MLA for Inkster
- In office 1981–1988
- Preceded by: Sidney Green
- Succeeded by: Kevin Lamoureux

Personal details
- Born: August 5, 1948 (age 77) Liverpool, Nova Scotia, Canada
- Party: New Democratic Party of Manitoba Green

= Don Scott (Manitoba politician) =

Canadian politician

Donald Arthur Scott (born August 5, 1948) is a former politician from Manitoba, Canada. He was the New Democratic Party of Manitoba (NDP) member of the Manitoba legislature from 1981 to 1988.

The son of Donald Alexander Scott and Mary Enid, he was raised in Liverpool, Nova Scotia, and attended a number of higher-learning institutions, including St. Francis Xavier University in Antigonish, Nova Scotia, Carleton University in Ottawa, Ontario, the University of Winnipeg and the University of Manitoba. He worked as a financial-government analyst, and at one stage worked for the Auditor General of Canada. Scott also held membership in a number of environmentally-oriented groups, including the Naturalists Society and the Solar Energy Society of Canada.

Scott was first elected to the Manitoba legislature in the Manitoba general election of 1981, in the riding of Inkster.
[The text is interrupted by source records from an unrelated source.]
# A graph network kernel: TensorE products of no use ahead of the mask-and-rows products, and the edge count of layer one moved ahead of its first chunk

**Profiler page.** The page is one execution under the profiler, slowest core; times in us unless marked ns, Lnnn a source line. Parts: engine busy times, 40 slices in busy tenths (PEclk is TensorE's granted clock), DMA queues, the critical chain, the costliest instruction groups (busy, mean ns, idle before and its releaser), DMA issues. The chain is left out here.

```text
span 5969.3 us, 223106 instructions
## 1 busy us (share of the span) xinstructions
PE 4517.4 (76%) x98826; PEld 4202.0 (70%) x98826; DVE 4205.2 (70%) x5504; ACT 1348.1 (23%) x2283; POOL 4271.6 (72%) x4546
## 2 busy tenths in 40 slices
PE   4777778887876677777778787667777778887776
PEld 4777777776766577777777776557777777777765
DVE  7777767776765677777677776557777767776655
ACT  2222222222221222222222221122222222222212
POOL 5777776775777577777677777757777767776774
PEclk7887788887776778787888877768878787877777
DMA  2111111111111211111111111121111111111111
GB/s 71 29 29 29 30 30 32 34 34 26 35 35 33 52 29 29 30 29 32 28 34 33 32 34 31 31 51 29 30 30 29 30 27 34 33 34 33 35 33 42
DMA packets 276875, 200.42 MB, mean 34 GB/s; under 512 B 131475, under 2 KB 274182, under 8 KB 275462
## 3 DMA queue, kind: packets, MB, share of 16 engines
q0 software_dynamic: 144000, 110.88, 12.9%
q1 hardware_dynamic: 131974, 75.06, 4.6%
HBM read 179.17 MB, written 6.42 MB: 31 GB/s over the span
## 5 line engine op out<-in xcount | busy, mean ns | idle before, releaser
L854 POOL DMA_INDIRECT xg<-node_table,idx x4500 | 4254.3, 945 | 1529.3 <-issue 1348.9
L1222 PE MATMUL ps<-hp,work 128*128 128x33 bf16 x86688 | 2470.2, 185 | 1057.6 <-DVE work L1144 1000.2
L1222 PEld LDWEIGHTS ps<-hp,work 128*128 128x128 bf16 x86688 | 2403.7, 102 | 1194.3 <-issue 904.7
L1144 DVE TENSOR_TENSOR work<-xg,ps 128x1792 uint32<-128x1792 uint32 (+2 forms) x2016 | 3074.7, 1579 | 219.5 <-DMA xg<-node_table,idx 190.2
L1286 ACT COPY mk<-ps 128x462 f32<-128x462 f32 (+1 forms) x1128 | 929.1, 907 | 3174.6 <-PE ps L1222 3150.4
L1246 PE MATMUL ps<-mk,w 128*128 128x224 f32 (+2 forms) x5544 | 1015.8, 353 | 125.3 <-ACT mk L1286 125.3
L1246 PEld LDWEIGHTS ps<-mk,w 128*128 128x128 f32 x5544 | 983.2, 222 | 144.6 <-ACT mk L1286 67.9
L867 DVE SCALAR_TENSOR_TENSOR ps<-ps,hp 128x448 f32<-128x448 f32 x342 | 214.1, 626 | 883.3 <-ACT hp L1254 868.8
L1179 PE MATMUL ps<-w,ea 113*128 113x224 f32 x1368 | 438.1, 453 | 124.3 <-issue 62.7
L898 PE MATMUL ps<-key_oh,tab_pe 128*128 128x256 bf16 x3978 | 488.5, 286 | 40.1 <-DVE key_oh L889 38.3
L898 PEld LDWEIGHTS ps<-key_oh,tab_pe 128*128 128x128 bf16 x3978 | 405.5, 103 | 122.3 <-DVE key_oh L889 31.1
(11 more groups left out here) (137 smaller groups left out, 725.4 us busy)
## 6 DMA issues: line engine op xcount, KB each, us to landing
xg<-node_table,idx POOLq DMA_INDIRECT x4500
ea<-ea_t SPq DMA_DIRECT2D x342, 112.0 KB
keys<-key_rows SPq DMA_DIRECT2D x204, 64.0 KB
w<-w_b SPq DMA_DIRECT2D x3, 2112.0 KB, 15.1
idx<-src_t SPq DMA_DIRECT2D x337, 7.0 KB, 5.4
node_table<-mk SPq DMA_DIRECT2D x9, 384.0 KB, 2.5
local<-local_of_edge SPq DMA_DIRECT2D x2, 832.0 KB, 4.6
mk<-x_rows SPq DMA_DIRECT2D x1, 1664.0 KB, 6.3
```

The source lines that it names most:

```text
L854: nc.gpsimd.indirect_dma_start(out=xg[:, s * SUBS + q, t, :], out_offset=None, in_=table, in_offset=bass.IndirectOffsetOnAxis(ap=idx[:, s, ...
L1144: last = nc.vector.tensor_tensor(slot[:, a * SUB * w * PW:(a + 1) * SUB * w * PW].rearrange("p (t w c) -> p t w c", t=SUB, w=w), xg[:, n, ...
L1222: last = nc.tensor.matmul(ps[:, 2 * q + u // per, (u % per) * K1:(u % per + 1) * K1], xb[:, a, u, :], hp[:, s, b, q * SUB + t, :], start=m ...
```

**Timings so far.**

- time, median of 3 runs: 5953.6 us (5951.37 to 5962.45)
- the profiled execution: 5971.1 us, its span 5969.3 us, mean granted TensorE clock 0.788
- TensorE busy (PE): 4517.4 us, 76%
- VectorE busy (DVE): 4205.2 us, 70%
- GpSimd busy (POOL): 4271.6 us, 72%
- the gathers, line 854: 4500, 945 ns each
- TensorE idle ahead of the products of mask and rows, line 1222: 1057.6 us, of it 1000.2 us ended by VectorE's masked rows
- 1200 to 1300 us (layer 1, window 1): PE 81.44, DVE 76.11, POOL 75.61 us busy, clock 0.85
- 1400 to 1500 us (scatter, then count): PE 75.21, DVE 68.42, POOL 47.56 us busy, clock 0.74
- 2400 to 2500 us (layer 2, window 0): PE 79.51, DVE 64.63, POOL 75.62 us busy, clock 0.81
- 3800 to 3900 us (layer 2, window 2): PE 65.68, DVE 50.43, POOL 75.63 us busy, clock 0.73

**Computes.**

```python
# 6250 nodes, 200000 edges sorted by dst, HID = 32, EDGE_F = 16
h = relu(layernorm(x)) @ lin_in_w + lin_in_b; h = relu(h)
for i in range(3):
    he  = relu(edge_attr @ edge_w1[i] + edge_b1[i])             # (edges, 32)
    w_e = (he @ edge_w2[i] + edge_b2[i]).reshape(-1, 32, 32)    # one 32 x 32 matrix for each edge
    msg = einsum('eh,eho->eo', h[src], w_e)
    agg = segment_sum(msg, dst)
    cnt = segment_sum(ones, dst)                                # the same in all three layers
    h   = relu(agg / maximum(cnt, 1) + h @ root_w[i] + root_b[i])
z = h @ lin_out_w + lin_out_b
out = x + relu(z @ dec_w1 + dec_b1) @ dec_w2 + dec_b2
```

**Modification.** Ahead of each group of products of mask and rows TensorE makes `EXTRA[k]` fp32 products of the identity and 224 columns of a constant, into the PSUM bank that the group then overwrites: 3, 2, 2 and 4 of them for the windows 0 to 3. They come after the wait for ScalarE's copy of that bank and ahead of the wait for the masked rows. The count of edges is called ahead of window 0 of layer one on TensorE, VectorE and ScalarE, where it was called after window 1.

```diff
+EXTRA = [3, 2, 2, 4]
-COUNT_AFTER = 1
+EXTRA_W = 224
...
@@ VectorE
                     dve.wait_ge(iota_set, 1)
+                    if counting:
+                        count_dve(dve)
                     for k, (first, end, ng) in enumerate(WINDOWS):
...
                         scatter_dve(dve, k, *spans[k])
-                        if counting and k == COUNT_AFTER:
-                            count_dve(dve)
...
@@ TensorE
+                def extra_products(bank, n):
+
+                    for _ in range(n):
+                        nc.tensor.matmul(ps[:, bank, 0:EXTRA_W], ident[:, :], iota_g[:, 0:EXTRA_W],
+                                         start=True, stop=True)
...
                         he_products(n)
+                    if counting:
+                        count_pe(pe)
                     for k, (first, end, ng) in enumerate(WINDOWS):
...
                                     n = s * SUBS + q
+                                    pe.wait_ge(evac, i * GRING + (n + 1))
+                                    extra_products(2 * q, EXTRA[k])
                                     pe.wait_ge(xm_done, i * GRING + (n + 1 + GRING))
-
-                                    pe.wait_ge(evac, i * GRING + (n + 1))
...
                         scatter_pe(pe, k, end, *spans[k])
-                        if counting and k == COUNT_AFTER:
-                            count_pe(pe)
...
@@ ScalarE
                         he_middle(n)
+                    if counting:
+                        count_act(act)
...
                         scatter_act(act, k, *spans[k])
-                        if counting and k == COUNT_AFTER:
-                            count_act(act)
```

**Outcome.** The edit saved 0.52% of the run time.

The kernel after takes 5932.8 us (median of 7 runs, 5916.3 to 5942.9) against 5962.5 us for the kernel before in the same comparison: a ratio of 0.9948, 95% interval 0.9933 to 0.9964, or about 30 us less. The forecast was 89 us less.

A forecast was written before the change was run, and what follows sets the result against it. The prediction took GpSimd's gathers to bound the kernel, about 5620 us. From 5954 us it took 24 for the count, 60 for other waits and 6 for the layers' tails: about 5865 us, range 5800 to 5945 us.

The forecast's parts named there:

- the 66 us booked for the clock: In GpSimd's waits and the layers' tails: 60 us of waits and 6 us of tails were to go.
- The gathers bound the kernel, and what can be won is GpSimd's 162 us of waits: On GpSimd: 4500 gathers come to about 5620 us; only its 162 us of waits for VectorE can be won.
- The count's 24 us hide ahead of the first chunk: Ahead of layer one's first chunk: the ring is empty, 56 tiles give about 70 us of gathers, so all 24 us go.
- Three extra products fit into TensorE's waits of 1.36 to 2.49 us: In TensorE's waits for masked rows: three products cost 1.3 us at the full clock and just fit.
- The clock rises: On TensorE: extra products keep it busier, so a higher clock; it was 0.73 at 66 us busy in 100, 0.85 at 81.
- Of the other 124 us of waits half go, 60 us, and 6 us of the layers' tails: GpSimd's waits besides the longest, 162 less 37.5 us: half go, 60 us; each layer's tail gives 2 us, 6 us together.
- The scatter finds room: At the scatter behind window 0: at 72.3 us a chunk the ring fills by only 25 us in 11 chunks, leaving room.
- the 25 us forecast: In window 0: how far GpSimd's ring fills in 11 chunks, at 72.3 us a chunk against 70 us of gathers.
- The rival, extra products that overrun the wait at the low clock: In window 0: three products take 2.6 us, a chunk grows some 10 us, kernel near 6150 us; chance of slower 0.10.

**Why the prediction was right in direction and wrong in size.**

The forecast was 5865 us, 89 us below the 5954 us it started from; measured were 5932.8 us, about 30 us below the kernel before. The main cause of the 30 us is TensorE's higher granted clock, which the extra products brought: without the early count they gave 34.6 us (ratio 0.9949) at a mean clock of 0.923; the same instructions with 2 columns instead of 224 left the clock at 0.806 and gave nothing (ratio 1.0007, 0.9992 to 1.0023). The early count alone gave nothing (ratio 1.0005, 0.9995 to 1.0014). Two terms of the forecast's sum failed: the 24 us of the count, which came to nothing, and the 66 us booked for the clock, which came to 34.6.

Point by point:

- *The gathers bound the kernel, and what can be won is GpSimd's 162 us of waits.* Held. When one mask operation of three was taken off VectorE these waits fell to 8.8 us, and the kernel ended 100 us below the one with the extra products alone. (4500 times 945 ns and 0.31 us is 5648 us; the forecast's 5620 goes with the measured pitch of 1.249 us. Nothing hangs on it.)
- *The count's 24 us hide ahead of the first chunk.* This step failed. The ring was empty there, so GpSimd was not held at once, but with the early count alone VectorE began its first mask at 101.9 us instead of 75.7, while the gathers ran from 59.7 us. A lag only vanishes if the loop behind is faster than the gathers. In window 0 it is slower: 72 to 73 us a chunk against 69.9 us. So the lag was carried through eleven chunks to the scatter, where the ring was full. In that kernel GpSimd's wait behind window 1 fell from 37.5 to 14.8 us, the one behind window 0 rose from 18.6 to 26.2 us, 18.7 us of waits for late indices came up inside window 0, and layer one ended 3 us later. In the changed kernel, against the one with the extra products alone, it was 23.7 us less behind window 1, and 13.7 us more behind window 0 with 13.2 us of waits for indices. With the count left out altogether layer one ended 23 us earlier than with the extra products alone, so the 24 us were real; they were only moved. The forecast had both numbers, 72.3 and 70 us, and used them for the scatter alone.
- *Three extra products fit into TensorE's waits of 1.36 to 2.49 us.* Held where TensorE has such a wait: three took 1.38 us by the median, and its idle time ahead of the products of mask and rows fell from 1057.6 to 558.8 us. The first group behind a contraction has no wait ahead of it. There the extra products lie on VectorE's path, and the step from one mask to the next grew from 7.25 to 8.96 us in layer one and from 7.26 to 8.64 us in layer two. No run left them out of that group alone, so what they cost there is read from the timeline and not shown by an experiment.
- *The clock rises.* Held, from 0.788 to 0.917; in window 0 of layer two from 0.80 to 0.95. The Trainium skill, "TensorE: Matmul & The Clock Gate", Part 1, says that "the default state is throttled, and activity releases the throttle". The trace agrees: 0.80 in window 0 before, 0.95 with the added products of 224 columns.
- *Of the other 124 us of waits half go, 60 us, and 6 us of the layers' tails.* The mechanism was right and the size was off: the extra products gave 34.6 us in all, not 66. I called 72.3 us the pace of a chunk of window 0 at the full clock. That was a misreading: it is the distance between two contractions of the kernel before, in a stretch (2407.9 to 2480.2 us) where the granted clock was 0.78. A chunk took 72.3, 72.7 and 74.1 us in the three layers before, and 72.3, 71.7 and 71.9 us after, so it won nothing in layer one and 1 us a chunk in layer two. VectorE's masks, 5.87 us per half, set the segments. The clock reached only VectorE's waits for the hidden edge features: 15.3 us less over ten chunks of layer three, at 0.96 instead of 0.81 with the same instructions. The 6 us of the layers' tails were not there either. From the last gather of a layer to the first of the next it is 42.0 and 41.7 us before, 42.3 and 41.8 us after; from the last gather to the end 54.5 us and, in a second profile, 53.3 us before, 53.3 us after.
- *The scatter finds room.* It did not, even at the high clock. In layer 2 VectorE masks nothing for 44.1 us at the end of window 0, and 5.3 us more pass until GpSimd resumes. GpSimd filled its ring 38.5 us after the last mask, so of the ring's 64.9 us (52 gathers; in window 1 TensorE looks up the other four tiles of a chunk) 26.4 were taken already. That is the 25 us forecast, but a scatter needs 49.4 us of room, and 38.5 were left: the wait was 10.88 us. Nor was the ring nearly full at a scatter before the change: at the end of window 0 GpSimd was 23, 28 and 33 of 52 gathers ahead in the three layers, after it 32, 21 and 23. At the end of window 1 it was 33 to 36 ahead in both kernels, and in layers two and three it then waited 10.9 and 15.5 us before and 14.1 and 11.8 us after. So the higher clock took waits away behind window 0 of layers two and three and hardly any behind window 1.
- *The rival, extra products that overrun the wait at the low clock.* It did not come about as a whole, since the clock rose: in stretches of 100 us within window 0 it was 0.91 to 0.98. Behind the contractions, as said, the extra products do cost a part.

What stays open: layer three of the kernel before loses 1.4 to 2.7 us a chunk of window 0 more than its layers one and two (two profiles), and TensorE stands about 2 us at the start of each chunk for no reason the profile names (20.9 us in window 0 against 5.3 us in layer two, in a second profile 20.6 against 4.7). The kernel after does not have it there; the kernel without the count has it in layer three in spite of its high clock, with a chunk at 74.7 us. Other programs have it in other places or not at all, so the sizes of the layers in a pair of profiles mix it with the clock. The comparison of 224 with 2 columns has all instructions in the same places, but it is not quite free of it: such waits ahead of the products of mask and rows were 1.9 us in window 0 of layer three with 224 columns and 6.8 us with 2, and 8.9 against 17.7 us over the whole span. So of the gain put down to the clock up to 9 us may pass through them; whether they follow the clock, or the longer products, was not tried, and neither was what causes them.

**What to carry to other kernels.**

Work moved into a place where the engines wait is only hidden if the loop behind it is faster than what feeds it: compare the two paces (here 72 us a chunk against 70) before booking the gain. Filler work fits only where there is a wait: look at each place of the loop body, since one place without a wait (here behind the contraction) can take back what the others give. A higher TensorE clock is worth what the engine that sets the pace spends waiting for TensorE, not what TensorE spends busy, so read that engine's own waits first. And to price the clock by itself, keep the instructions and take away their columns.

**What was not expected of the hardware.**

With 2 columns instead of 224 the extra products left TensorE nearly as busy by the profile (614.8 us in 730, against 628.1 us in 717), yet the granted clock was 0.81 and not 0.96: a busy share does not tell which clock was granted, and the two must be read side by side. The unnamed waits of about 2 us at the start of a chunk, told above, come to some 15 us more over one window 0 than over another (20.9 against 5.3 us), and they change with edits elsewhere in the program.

This particular riding was notable for having been held by Sidney Green, a prominent cabinet minister in the government of NDP Premier Edward Schreyer, since 1966. Green had left the NDP in 1979, and was seeking re-election as a member of the Progressive Party of Manitoba.

At first, the NDP wanted Roland Penner to challenge Green; Scott, a relative unknown, was drafted only after Penner declined. Nevertheless, he was elected in Inkster with a clear majority, receiving 6283 votes, as Green placed third with only 783. Following this election, the Progressive Party was no longer taken seriously as a political force.

Scott was re-elected without difficulty in the provincial election of 1986, defeating his nearest competitor by almost 4000 votes. In the 1988 election, however, he was upset by Liberal Kevin Lamoureux, who outpolled him by 4466 votes to 4098. The 1988 election was called after NDP backbencher Jim Walding voted against his own party's budget, causing the government to fall two years before an election would normally have been called. Scott was one of several NDP members defeated in the following campaign; his loss in a seat previously regarded as safe for the party came as a particular surprise.

Scott later moved to Victoria, British Columbia. Following the Manitoba election of 2003, he wrote an op-ed piece for the Canadian Broadcasting Corporation, acknowledging the centrist approach of Gary Doer's government while also encouraging it to invest more in social programs.